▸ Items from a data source
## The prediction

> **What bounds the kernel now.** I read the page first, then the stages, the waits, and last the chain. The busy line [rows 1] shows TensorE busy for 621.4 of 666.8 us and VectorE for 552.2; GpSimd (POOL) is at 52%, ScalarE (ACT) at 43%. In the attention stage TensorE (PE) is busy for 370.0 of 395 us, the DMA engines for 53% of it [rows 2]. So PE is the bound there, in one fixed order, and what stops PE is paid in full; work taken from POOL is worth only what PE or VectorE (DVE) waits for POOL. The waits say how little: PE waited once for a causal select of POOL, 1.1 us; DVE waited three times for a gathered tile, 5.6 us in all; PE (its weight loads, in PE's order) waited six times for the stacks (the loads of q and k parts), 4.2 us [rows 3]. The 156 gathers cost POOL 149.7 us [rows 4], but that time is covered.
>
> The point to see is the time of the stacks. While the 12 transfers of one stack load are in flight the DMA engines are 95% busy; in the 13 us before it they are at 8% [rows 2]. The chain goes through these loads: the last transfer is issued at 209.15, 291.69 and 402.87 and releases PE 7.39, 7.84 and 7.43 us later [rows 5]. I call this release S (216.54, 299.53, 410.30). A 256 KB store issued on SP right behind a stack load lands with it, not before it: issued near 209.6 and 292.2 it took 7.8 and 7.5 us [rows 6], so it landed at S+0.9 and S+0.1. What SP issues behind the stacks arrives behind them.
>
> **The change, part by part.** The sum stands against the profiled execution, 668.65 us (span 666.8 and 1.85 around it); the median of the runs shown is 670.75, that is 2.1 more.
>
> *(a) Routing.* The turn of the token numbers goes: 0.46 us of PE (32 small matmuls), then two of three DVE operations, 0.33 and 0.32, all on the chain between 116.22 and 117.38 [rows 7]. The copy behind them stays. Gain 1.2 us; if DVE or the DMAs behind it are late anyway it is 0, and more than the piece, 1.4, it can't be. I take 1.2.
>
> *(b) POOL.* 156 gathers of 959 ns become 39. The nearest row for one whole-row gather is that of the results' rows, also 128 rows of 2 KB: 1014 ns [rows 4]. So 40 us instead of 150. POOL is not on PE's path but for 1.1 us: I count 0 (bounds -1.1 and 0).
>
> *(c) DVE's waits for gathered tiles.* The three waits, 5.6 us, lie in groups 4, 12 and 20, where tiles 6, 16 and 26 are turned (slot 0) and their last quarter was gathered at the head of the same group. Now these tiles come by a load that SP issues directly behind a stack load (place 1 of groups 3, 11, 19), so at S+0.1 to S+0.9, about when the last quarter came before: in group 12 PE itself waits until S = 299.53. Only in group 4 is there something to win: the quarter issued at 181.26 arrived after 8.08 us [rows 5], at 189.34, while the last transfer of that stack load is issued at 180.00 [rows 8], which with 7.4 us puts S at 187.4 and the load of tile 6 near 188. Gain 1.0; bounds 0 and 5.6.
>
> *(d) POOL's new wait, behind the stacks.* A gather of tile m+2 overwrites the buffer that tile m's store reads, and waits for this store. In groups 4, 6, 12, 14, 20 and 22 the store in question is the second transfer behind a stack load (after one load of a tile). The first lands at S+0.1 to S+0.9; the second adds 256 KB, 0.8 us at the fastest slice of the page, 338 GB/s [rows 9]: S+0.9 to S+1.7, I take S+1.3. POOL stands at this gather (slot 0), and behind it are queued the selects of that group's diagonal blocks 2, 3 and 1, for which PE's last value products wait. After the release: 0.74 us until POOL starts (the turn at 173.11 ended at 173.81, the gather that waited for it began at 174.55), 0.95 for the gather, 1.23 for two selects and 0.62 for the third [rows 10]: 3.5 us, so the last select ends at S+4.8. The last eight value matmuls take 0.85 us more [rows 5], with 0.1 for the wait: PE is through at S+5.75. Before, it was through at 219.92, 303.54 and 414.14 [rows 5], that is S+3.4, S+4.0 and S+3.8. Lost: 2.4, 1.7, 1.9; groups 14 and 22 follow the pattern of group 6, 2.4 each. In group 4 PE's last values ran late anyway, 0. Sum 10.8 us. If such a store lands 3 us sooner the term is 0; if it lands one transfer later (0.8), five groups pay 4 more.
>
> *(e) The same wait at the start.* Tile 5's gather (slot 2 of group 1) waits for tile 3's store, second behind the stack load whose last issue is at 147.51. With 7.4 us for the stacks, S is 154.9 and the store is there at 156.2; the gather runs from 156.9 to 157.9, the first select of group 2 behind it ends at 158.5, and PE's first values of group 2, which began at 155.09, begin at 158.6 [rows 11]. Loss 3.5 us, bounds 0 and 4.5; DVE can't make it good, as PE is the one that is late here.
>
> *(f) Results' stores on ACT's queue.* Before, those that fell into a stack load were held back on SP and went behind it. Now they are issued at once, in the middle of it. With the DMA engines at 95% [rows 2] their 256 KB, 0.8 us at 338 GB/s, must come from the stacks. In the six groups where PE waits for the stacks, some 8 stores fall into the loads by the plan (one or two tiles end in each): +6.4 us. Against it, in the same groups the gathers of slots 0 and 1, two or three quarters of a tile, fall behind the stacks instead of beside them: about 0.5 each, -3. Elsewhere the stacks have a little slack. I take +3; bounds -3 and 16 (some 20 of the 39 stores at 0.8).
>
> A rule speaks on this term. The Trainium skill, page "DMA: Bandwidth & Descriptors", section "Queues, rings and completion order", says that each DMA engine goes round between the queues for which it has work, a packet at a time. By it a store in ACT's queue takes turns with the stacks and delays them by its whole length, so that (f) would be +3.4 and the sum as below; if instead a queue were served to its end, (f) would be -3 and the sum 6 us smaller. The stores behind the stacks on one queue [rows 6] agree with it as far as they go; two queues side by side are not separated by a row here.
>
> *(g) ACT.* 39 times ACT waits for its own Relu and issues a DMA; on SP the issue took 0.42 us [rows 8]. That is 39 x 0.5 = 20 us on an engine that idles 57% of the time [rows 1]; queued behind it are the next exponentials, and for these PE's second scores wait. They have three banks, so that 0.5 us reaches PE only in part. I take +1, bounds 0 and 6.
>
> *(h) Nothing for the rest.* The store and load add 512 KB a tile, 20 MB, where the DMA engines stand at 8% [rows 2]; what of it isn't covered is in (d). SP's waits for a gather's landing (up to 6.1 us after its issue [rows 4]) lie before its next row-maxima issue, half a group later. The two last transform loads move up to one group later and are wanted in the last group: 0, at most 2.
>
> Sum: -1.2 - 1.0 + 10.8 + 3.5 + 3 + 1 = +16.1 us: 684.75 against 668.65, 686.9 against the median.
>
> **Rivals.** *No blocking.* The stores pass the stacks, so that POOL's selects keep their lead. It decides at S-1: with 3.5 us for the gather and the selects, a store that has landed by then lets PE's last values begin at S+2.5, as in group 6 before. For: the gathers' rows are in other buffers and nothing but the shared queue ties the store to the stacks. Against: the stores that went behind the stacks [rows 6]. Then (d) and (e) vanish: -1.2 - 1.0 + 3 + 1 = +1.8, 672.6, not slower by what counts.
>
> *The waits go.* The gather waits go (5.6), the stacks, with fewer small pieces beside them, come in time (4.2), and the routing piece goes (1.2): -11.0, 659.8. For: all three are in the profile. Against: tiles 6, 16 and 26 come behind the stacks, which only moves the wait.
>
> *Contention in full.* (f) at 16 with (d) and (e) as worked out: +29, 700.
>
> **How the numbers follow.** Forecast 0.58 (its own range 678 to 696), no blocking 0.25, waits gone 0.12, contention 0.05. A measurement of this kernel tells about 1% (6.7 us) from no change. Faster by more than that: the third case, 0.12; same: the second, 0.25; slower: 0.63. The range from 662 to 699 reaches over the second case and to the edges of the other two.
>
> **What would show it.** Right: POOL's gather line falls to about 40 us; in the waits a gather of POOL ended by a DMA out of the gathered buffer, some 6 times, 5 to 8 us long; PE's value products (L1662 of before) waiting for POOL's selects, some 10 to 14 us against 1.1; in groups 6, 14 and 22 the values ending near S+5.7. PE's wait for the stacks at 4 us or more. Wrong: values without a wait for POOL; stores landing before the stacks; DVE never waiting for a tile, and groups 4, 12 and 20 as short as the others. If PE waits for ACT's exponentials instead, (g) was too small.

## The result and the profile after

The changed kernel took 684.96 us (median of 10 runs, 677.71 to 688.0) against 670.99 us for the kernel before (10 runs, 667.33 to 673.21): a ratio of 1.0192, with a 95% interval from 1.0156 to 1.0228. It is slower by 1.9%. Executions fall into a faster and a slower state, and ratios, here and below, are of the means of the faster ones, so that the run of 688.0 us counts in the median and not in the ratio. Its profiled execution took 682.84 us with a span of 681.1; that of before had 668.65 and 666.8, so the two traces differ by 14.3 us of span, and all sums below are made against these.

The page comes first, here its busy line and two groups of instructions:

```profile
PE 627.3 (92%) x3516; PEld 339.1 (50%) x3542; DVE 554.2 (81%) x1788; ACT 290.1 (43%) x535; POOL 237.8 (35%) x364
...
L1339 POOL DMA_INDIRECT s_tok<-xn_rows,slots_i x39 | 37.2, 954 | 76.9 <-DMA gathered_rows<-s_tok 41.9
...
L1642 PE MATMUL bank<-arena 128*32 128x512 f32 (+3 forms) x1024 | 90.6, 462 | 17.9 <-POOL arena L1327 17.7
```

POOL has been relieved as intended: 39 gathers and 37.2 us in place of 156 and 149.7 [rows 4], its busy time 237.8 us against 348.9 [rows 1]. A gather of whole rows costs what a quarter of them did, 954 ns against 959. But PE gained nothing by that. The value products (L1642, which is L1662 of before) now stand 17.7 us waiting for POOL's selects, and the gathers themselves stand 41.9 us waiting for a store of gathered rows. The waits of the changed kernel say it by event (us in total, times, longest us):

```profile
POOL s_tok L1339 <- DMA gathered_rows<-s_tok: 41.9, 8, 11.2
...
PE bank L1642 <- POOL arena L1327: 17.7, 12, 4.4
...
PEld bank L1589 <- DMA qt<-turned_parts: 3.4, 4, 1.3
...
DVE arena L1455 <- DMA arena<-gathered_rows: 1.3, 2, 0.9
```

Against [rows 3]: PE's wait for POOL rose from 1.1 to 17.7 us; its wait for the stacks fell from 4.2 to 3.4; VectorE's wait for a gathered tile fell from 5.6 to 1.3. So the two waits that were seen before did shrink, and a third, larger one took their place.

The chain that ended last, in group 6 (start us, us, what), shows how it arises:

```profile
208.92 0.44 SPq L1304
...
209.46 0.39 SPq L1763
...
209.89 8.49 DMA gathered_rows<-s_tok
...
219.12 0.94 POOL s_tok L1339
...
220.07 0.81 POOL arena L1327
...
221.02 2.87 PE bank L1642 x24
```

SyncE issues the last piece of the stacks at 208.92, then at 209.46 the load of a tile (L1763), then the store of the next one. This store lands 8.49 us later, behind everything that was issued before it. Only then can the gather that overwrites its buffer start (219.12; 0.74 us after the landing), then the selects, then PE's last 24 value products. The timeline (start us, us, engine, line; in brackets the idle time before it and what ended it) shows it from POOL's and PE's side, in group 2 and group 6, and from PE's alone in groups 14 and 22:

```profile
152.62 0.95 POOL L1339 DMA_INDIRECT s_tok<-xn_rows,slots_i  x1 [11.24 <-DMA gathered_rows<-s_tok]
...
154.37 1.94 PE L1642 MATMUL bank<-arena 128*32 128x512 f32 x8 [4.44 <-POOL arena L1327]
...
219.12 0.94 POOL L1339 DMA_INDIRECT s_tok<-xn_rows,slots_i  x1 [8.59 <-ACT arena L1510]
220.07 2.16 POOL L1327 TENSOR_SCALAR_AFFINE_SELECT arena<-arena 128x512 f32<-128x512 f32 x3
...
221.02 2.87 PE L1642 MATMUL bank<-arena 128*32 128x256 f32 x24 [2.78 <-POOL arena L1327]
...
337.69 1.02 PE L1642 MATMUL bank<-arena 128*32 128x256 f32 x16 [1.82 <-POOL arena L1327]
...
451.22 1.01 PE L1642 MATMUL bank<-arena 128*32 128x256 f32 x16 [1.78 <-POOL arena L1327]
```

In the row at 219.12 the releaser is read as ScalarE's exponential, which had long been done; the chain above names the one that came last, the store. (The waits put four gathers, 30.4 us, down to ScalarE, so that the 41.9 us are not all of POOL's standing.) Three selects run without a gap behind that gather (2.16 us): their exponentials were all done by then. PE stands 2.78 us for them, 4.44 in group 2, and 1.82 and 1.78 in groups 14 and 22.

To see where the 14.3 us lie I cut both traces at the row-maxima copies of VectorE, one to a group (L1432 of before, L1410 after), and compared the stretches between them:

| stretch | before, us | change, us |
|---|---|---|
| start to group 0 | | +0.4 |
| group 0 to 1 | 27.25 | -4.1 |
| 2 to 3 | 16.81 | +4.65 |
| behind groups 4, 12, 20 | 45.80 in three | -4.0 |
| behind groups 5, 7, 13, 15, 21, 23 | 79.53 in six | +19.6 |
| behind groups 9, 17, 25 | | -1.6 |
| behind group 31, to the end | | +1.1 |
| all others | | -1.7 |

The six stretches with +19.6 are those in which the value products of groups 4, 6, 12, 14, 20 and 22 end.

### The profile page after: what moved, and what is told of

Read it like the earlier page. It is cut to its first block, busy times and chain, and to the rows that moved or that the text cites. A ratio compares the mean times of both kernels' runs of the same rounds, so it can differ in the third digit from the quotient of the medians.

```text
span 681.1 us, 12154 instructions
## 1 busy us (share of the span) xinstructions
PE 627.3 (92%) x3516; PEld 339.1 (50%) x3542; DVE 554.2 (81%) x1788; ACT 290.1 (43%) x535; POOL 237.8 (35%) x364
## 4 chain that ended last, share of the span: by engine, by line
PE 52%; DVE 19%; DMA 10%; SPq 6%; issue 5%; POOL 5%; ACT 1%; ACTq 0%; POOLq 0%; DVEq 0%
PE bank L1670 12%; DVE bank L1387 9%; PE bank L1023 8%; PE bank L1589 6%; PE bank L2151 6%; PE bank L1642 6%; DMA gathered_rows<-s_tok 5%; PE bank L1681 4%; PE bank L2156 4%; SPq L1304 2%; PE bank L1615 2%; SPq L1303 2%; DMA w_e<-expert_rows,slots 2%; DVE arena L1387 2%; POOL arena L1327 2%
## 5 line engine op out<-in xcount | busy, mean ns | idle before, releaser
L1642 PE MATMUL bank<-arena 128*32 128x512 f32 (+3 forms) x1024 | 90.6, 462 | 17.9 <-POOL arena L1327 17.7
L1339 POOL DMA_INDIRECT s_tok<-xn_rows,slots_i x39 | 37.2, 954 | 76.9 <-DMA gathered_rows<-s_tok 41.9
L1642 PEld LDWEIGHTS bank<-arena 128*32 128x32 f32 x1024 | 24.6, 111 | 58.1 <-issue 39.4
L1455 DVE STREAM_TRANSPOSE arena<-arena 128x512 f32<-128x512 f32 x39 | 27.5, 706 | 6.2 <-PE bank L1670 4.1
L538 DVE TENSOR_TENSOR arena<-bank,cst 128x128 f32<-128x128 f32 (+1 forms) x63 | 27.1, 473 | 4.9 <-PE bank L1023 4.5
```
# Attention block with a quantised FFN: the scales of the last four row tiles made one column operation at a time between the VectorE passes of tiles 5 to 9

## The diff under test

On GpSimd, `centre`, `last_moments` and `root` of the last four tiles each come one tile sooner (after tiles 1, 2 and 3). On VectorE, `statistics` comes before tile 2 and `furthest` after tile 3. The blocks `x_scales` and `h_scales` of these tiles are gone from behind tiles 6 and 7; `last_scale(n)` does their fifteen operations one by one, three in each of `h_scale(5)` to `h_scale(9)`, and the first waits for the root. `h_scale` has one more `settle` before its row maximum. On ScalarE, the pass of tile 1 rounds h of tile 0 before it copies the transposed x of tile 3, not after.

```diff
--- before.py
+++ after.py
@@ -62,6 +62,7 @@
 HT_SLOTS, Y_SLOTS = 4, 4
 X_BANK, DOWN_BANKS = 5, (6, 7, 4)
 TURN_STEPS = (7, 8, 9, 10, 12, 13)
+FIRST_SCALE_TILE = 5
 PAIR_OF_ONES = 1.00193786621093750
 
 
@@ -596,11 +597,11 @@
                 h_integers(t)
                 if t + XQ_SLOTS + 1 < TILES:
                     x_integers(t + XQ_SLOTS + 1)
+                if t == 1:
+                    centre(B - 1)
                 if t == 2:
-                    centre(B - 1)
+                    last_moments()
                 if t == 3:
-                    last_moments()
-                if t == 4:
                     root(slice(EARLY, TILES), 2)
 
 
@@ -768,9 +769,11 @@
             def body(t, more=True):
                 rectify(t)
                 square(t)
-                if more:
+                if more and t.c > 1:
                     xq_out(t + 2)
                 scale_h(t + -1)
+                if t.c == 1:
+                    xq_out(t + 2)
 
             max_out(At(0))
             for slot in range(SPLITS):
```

▸ YOUR OBJECTIVE
Find the word "beside" in the records. Copy every line it appears in.

▸ REPLY TO THE EXERCISE
> *(f) Results' stores on ACT's queue.* Before, those that fell into a stack load were held back on SP and went behind it. Now they are issued at once, in the middle of it. With the DMA engines at 95% [rows 2] their 256 KB, 0.8 us at 338 GB/s, must come from the stacks. In the six groups where PE waits for the stacks, some 8 stores fall into the loads by the plan (one or two tiles end in each): +6.4 us. Against it, in the same groups the gathers of slots 0 and 1, two or three quarters of a tile, fall behind the stacks instead of beside them: about 0.5 each, -3. Elsewhere the stacks have a little slack. I take +3; bounds -3 and 16 (some 20 of the 39 stores at 0.8).
> *The waits go.* The gather waits go (5.6), the stacks, with fewer small pieces beside them, come in time (4.2), and the routing piece goes (1.2): -11.0, 659.8. For: all three are in the profile. Against: tiles 6, 16 and 26 come behind the stacks, which only moves the wait.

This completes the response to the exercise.